At its core, a test case in Kolena is a benchmark dataset against which metrics are computed.
Test cases can be as small or as large as necessary — in some circumstances, a test case containing hundreds of thousands of examples is desirable. In other cases, a test case with a handful of laser-focused examples is best.
Types of test cases include:
- Unit Tests: examples focusing on a particular scenario or subclass, e.g. "cars from the rear in low lighting"
- Regression Tests: examples improved upon by a particular model training push (squashed bug) or one segment of the "long tail"
- Integration Tests: examples mirroring deployment conditions in terms of composition, distribution, preprocessing, etc.
- Integration tests may also be subsets of normal tests that are run by models both pre-packaging and post-packaging to ensure that operations such as quantization do not unacceptably impact performance
How a test case is defined varies by workflow:
Object Detection / Instance Segmentation
When building your own workflow, a test case may contain any number (>0) of test samples of any arbitrary data type, such as images with annotations or documents, each with ground truth(s) specific to your workflow.
In the Object Detection and Instance Segmentation workflows, a test case contains any number (>0) of test images, each with zero or more ground truth bounding boxes/segmentation masks defining the extents and the label of the object being bounded.
In the Classification workflow, a test case contains any number (>0) of test images, each with zero or more ground truth labels corresponding to the class(es) the image belongs to.
In the Face Recognition 1:1 workflow, a test case contains any number (>0) of image pairs, each with a ground truth label indicating whether the two images do or do not contain the same person.
Metrics computed against aggregate benchmarks don't tell the full story.
If you are an engineer, data scientist, product manager, team lead, or anyone else who builds or sells ML products, you've likely asked (or been asked):
- What are my model's failure modes (bugs)?
- If I've trained a new model, what in particular has improved or regressed from my previous model?

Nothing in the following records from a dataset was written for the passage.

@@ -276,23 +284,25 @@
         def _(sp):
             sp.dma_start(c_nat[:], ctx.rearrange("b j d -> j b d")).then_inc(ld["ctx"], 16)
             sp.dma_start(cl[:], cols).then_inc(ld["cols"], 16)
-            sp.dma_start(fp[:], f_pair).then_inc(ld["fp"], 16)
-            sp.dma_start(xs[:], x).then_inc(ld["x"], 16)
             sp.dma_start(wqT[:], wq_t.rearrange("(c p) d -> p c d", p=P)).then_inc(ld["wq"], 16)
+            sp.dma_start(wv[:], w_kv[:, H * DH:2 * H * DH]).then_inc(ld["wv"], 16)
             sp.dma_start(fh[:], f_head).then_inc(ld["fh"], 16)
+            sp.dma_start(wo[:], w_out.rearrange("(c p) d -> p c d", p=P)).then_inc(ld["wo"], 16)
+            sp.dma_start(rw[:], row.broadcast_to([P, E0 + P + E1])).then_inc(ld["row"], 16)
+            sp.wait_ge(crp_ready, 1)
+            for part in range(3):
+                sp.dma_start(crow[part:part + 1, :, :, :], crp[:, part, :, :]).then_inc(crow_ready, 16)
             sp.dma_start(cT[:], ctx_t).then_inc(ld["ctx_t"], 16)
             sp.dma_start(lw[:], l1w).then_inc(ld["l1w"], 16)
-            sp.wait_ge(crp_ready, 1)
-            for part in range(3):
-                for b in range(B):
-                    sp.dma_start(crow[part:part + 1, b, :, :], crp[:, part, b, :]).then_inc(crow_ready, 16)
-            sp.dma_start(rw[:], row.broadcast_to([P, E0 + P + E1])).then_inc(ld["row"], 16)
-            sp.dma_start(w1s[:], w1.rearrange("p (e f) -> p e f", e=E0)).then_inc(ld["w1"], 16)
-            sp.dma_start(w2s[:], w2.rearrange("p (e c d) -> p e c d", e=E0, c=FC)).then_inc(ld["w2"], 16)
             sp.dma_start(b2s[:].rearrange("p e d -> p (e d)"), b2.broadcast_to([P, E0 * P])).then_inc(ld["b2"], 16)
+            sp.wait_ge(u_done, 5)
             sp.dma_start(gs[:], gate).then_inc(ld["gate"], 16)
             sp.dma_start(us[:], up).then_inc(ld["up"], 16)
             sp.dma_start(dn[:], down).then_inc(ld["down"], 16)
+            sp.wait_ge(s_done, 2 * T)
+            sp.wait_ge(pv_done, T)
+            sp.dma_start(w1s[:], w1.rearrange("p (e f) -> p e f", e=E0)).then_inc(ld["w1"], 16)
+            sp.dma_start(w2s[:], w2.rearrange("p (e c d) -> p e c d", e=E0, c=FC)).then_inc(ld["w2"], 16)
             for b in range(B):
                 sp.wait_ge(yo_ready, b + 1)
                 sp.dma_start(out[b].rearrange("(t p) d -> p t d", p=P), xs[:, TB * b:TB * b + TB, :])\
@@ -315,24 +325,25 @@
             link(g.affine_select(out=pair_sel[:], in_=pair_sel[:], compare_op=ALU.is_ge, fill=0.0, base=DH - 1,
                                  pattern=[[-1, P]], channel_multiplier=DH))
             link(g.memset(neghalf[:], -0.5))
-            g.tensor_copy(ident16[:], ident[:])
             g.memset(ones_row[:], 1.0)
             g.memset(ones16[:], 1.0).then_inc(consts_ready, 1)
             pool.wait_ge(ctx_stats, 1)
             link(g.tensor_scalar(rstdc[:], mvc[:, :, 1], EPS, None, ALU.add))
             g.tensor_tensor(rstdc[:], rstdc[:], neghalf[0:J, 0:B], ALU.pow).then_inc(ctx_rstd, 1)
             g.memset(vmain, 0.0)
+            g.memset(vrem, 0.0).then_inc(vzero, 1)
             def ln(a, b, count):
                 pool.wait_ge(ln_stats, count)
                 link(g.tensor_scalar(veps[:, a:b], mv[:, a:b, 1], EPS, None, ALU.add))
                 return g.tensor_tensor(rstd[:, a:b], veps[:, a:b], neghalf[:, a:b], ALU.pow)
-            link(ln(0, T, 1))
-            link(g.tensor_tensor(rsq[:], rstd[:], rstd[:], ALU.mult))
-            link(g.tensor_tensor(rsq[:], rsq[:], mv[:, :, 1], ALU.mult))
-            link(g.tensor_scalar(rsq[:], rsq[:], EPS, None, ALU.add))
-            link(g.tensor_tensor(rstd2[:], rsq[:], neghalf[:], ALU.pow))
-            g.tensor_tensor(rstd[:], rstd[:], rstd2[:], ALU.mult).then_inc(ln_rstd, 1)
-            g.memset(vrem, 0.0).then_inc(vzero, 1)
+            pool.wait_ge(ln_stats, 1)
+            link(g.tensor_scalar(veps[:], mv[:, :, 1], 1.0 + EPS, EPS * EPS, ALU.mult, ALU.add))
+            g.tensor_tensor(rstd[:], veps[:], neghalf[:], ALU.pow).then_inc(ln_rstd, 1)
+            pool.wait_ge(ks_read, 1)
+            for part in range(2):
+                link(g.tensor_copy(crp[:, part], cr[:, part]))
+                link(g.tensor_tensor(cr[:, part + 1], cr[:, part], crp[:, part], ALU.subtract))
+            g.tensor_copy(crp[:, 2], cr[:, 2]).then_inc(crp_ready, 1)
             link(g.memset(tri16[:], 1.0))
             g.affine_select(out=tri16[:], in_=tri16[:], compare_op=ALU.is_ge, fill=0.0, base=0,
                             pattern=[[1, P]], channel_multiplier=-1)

- If my new model has improved from 96% F1 score to 98%, has it improved across all scenarios?
- Which model should we deploy?
- How do I know if my model is ready to be deployed?
Test cases help you give direct, repeatable, and methodological answers to these questions.
Different sized test cases tell you different things about model performance.
At one end, you will likely want to create a test case containing your entire benchmark. Metrics computed against this test case will then be the aggregate metrics you're used to looking at.
At the other end, if you're testing e.g. whether a model can be demoed under certain circumstances, it's reasonable to create test cases with only a few dozen examples. While good performance on these tiny test cases doesn't necessarily tell you that you can expect good performance, poor performance is a strong indicator that your model isn't ready to demo under those circumstances.
As many as you can meaningfully create. When exploring results, you can always filter down to only certain test cases.
If your images are annotated with additional metadata, make test cases for each annotation. If your images are from different sources, make test cases broken down by source. If your images vary widely in size, make test cases stratified by image dimensions.
Each test case increases the resolution of your results. Higher resolution isn't necessarily better — adding noise doesn't help — but higher resolution is necessary to form a detailed understanding of your model's performance.
Certain metrics for each workflow are dependent on negative examples.
For example, precision is dependent on both the true positives and the false positives predicted by your model. If a test case doesn't have any negative examples, your model will very likely produce very few false positives. Therefore precision is not a particularly meaningful metric for that test case!
In general, we encourage including a mix of both positive and negative examples within each test case to avoid being misled by metrics.
Yes! We encourage defining many test cases that take different cuts through the same dataset.
For example, if training a car detector, you may want to stratify your data by lighting, occlusion, distance, type, and color using different test cases within the same test suite. The same image would appear in test cases within each of those categories.
No matter how many different test cases a single image belongs to, during testing, you will only have to process the image a single time and upload inferences to Kolena once.
Update your tests regularly! No dataset is perfect — we encourage making incremental improvements whenever possible to remove noise, improve ground truths, and add new examples.
You don't have to worry about updating tests breaking your ability to compare apples to apples. If two models have been tested on different versions of the same test cases, you can use the web platform to compare performance on only examples they've both been tested on.